Interior Layout: Staging, Benches, and Floor Space
A well-organised greenhouse produces 30–40% more than one where everything sits on the floor. Greenhouse staging gives you working-height space for seed trays and young plants, and the area underneath is perfect for storing pots, overwintering tubers, or growing shade-tolerant crops.
I'd suggest staging along one side and leaving the other side for border planting or grow bags. If your greenhouse is 8ft wide or more, you can run staging down both sides with a central path of at least 60cm (anything narrower and you'll be constantly knocking plants over).
🔧 Matt's Growing Tip: The Staging Mistake Everyone Makes
I see this all the time: customers fill their greenhouse with staging, then wonder why they can't grow tomatoes or cucumbers properly. These tall, vining crops need floor-level grow bags or border soil, not staging. My advice: use staging for no more than 50% of your floor space. Leave at least one side clear for your main summer crops.

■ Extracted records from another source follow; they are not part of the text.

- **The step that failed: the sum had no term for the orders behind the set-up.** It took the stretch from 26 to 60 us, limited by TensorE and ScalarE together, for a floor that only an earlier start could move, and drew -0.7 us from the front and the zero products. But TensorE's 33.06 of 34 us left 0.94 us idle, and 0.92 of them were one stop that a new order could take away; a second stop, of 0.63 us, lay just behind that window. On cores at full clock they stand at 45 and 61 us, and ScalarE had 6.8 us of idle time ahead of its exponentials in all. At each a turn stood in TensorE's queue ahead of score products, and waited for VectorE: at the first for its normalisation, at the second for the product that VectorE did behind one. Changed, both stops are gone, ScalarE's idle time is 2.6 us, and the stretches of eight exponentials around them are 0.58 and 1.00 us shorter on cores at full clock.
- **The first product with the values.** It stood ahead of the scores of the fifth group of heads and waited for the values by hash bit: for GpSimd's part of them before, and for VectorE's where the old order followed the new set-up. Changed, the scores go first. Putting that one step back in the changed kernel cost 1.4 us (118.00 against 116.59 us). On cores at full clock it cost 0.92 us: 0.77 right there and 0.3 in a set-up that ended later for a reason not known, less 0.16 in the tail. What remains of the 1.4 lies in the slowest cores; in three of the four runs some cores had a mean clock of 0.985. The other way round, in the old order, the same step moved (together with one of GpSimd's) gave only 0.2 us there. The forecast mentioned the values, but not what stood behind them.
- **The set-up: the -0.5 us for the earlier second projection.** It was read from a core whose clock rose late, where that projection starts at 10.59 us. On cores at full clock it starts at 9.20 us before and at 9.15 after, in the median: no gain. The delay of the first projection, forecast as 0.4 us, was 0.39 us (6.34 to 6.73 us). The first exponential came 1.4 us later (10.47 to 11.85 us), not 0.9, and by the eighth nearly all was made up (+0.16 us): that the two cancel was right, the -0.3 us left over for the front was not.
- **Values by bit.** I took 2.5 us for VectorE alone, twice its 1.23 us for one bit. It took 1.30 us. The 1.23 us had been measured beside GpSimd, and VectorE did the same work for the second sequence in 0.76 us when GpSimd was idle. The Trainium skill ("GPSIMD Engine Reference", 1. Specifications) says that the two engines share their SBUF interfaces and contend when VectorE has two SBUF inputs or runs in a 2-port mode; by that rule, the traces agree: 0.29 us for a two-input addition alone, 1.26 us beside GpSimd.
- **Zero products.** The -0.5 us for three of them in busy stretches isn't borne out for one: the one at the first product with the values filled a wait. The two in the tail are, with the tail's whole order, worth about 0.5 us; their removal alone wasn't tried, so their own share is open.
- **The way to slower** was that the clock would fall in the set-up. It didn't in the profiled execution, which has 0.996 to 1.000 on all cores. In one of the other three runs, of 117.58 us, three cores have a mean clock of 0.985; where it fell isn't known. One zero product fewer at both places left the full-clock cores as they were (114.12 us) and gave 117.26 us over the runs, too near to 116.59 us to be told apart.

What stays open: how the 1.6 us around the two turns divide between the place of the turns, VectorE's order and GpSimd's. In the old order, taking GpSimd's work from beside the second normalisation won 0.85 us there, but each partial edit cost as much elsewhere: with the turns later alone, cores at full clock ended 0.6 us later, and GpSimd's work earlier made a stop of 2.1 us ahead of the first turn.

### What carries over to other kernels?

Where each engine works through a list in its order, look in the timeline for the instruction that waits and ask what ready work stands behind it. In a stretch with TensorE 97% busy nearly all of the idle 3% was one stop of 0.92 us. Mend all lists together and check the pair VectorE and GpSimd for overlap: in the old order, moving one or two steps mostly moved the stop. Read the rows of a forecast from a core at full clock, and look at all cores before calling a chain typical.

You'll thank yourself in June when your tomato plants are 1.5 metres tall and need room to breathe.
Temperature and Ventilation Control
Getting temperature right is the single biggest factor in greenhouse growing success. Most greenhouse crops grow best between 18–24°C during the day and 10–15°C at night. Go above 27°C and you'll see blossom drop on tomatoes, bolting in lettuce, and wilting in cucumbers. Go below 5°C and tender seedlings will die.

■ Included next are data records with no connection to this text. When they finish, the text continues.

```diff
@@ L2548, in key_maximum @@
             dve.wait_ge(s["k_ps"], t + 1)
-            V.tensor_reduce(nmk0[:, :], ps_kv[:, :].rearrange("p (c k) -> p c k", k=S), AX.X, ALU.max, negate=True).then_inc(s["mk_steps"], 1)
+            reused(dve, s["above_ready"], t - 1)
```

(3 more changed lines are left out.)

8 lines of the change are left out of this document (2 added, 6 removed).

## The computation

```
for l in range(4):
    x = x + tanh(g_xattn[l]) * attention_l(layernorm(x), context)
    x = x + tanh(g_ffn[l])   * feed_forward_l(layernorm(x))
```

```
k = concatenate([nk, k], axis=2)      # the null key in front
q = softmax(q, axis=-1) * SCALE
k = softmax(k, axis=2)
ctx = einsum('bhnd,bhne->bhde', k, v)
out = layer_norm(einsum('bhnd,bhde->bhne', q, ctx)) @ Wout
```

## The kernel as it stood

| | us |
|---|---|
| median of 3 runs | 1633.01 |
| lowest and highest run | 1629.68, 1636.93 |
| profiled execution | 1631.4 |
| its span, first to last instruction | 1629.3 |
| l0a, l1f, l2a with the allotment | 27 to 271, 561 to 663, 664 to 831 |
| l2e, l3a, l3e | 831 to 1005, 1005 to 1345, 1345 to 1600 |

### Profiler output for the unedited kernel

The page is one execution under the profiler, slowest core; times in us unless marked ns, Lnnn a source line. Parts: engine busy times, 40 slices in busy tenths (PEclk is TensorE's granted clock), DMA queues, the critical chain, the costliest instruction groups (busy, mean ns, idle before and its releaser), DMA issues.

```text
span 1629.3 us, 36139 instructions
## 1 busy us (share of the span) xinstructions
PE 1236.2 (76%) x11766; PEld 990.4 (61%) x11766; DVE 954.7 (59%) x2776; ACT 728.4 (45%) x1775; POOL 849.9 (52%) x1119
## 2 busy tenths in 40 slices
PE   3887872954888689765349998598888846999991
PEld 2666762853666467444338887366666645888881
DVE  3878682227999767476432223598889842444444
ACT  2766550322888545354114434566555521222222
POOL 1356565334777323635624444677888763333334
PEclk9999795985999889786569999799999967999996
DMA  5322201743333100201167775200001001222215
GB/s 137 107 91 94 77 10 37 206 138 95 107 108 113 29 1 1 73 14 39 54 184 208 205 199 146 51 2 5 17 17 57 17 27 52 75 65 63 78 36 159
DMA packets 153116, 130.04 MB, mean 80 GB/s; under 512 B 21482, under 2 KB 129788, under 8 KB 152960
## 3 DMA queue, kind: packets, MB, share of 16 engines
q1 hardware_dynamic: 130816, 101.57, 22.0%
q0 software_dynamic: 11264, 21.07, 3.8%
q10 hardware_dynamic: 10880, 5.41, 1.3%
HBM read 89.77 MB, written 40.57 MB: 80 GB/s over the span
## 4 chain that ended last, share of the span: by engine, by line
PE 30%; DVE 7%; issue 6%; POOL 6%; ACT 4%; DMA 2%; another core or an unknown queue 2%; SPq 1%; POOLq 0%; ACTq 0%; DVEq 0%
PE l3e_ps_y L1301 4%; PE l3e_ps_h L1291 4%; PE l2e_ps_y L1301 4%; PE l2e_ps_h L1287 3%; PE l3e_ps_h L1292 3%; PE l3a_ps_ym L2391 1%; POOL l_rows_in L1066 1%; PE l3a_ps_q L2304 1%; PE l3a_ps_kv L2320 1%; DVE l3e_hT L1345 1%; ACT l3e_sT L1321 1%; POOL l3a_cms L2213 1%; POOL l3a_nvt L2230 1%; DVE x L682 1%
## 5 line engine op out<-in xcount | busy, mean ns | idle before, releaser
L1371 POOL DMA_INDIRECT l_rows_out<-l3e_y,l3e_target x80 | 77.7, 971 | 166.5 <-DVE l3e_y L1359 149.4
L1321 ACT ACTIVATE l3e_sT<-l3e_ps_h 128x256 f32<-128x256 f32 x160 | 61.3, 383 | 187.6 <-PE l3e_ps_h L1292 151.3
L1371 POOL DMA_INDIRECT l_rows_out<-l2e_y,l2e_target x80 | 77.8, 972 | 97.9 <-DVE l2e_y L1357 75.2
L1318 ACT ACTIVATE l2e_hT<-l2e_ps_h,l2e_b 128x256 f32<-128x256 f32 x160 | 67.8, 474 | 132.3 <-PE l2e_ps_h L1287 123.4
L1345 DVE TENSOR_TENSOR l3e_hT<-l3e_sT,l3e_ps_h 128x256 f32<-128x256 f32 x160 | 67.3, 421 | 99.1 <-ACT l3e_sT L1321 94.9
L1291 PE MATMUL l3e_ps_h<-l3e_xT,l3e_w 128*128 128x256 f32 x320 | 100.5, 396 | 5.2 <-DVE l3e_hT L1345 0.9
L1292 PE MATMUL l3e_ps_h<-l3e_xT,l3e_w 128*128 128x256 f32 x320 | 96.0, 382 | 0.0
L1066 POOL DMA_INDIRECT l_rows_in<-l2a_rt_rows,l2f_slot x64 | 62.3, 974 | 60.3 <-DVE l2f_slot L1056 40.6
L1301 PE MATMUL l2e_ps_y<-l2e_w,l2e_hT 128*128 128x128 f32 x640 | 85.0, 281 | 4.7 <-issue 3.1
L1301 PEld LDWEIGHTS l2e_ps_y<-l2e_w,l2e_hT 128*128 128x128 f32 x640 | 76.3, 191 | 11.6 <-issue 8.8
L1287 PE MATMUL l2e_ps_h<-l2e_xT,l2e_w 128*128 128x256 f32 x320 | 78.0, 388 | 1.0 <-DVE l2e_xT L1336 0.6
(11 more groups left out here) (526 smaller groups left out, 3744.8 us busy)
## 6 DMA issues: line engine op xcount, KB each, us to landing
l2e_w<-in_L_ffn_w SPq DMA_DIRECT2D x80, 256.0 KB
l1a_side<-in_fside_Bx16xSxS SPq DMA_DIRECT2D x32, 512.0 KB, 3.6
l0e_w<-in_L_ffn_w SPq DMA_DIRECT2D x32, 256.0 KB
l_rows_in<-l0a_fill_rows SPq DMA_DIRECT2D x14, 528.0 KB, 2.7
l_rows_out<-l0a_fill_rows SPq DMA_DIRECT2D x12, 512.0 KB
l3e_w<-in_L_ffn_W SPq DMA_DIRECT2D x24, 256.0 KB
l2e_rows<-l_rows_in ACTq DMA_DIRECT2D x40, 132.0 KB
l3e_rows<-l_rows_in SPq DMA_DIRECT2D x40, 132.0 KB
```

Understanding Greenhouse Temperatures by Season
| Season | Daytime Target | Night-time Target | Action Required |
|---|---|---|---|
| Early Spring (Feb–Mar) | 12–18°C | 5–10°C | Heat overnight, ventilate on sunny afternoons |
| Late Spring (Apr–May) | 18–24°C | 10–14°C | Open vents by mid-morning, close before dusk |
| Summer (Jun–Aug) | 20–27°C max | 14–18°C | Full ventilation, shading, damp down floors |
| Early Autumn (Sep–Oct) | 15–22°C | 8–12°C | Reduce ventilation, remove shading |
| Late Autumn (Nov) | 8–15°C | 3–7°C | Insulate with bubble wrap, start heating |
| Winter (Dec–Jan) | 5–10°C | 2–5°C (frost-free) | Heating and insulation, minimal ventilation |
A good min/max thermometer costs under £10 and is the best investment you'll make. Check it daily and keep a simple log — after a few weeks, you'll know exactly how your greenhouse behaves in different weather.
Ventilation: The Most Important Factor
If you remember one thing from this guide, make it this: you need more ventilation than you think. The RHS recommends that roof vents should equal 15–20% of the greenhouse floor area. For a standard 8x6ft greenhouse (4.5m²), that means roughly 0.7–0.9m² of vent opening.

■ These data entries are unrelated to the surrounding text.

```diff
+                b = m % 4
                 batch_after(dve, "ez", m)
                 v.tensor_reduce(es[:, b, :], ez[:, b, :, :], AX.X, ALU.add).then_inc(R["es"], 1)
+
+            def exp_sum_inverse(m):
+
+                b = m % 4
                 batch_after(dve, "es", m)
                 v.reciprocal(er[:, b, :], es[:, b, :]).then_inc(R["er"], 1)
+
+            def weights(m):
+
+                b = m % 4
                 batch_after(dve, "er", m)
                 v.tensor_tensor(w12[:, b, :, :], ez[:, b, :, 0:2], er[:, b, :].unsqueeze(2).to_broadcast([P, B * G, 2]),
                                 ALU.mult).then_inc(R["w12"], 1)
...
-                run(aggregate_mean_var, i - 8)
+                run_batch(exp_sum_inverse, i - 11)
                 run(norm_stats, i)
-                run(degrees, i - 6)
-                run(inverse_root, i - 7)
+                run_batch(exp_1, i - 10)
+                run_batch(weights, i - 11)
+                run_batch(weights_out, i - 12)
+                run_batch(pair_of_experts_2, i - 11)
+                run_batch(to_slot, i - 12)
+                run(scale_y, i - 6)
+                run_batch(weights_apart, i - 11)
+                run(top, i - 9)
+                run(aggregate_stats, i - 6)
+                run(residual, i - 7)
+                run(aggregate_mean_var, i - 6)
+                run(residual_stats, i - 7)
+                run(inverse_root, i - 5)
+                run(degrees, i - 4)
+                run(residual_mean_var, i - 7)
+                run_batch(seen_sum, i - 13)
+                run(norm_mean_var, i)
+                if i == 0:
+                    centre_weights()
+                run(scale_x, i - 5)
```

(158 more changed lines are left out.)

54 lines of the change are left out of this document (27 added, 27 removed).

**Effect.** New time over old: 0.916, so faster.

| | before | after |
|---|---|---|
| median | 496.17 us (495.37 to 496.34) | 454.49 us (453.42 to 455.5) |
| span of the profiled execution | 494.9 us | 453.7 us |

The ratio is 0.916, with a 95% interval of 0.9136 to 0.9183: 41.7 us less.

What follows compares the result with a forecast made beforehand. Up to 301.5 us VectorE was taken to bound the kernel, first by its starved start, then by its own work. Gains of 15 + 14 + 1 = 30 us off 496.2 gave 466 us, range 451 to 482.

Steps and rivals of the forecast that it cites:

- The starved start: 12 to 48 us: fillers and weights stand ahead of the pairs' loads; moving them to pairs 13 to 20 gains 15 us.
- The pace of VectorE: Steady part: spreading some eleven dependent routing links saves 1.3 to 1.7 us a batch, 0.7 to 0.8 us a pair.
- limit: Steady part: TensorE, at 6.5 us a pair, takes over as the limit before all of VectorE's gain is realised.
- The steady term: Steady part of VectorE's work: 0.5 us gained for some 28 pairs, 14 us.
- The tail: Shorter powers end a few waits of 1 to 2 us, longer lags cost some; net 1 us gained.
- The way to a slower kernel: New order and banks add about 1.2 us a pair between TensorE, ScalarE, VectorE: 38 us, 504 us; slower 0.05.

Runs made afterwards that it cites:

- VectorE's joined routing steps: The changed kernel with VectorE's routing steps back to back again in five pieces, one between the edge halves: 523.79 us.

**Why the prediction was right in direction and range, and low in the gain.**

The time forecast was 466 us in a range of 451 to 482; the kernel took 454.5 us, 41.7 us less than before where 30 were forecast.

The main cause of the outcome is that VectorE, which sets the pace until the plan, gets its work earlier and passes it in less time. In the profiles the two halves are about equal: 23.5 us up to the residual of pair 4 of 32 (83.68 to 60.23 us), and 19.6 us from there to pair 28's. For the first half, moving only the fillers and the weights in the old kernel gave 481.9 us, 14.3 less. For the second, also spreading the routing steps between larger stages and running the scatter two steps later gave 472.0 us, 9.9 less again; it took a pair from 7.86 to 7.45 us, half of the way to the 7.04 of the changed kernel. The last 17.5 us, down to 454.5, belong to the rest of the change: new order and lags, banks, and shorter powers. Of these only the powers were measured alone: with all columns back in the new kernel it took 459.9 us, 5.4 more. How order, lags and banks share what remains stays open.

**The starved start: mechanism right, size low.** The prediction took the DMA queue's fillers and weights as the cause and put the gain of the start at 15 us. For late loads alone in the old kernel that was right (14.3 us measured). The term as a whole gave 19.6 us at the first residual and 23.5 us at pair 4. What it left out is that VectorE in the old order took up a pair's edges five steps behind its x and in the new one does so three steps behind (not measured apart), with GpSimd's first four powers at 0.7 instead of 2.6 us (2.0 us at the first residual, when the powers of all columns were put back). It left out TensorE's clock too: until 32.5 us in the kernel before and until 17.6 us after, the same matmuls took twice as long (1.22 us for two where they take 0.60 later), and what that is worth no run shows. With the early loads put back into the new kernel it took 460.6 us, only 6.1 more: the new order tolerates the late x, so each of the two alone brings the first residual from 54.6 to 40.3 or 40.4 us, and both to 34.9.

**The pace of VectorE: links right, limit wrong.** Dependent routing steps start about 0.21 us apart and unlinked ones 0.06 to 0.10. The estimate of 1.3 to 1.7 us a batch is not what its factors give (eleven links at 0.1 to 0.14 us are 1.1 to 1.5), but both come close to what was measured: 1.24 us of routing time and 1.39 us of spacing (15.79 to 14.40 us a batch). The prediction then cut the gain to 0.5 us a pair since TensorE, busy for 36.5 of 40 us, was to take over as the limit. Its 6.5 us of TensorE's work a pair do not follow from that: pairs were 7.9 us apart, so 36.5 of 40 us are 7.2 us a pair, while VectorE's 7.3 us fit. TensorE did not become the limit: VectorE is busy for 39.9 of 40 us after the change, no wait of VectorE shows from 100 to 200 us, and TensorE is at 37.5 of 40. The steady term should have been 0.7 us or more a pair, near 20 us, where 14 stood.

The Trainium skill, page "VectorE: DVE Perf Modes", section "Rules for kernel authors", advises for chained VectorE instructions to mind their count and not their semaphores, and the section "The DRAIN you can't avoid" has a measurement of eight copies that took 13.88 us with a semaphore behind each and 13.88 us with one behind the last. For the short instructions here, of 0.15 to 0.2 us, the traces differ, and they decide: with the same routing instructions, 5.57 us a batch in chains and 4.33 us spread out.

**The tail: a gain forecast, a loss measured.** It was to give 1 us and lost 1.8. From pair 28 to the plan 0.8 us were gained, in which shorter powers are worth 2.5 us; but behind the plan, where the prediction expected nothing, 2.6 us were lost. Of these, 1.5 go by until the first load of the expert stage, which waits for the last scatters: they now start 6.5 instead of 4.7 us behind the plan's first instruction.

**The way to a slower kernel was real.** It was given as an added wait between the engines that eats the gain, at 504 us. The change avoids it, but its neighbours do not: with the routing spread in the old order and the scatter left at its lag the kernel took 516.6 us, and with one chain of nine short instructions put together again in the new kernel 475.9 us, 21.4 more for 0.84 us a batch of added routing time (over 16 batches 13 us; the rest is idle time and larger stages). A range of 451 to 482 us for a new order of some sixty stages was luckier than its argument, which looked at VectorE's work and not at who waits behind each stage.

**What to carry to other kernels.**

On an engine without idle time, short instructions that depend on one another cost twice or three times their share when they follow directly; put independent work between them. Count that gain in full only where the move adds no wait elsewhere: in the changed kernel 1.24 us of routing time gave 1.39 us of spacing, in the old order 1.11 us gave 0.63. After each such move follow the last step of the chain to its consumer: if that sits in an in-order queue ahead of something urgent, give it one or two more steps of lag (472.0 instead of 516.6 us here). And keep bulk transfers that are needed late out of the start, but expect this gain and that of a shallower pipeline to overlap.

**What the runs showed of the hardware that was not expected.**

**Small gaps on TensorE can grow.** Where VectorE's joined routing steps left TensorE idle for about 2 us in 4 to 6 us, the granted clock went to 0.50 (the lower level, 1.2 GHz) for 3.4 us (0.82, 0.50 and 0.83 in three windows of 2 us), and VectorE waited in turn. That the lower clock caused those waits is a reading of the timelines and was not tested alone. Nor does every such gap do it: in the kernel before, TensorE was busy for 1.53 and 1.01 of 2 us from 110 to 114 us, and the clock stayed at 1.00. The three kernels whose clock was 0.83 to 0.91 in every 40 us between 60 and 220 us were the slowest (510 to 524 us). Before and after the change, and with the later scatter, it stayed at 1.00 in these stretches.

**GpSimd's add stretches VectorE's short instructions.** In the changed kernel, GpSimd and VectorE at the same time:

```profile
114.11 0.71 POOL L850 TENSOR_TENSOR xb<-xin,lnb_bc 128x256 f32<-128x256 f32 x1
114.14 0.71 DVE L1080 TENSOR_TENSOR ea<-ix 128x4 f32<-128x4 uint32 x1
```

On a sunny April day, an unventilated greenhouse can hit 40°C+ within 2 hours of sunrise. That will kill seedlings. Open your roof vents when the internal temperature reaches 20°C and add louvre side vents for cross-flow air movement.
Automatic vent openers (around £20–£35 each) are worth every penny. They use a wax cylinder that expands with heat — no electricity needed. I fit them on every vent in my own greenhouse and they've saved my plants on days when I've been at work and the sun came out unexpectedly. You can find these in our accessories range.
Heating Your Greenhouse in Winter
An unheated greenhouse in the UK typically stays 3–5°C above the outside temperature. That's enough to keep hardy crops like winter lettuce alive, but it won't protect tender plants from a hard frost. For frost protection (keeping the minimum at 2–3°C), a 2kW electric fan heater running on a thermostat costs roughly £40–£80 per winter in electricity for a standard 8x6ft greenhouse.
Bubble wrap insulation (applied to the inside of the glass) reduces heat loss by around 30–40% and costs under £15 for most greenhouses. It's the cheapest improvement you can make. For detailed heating options and running costs.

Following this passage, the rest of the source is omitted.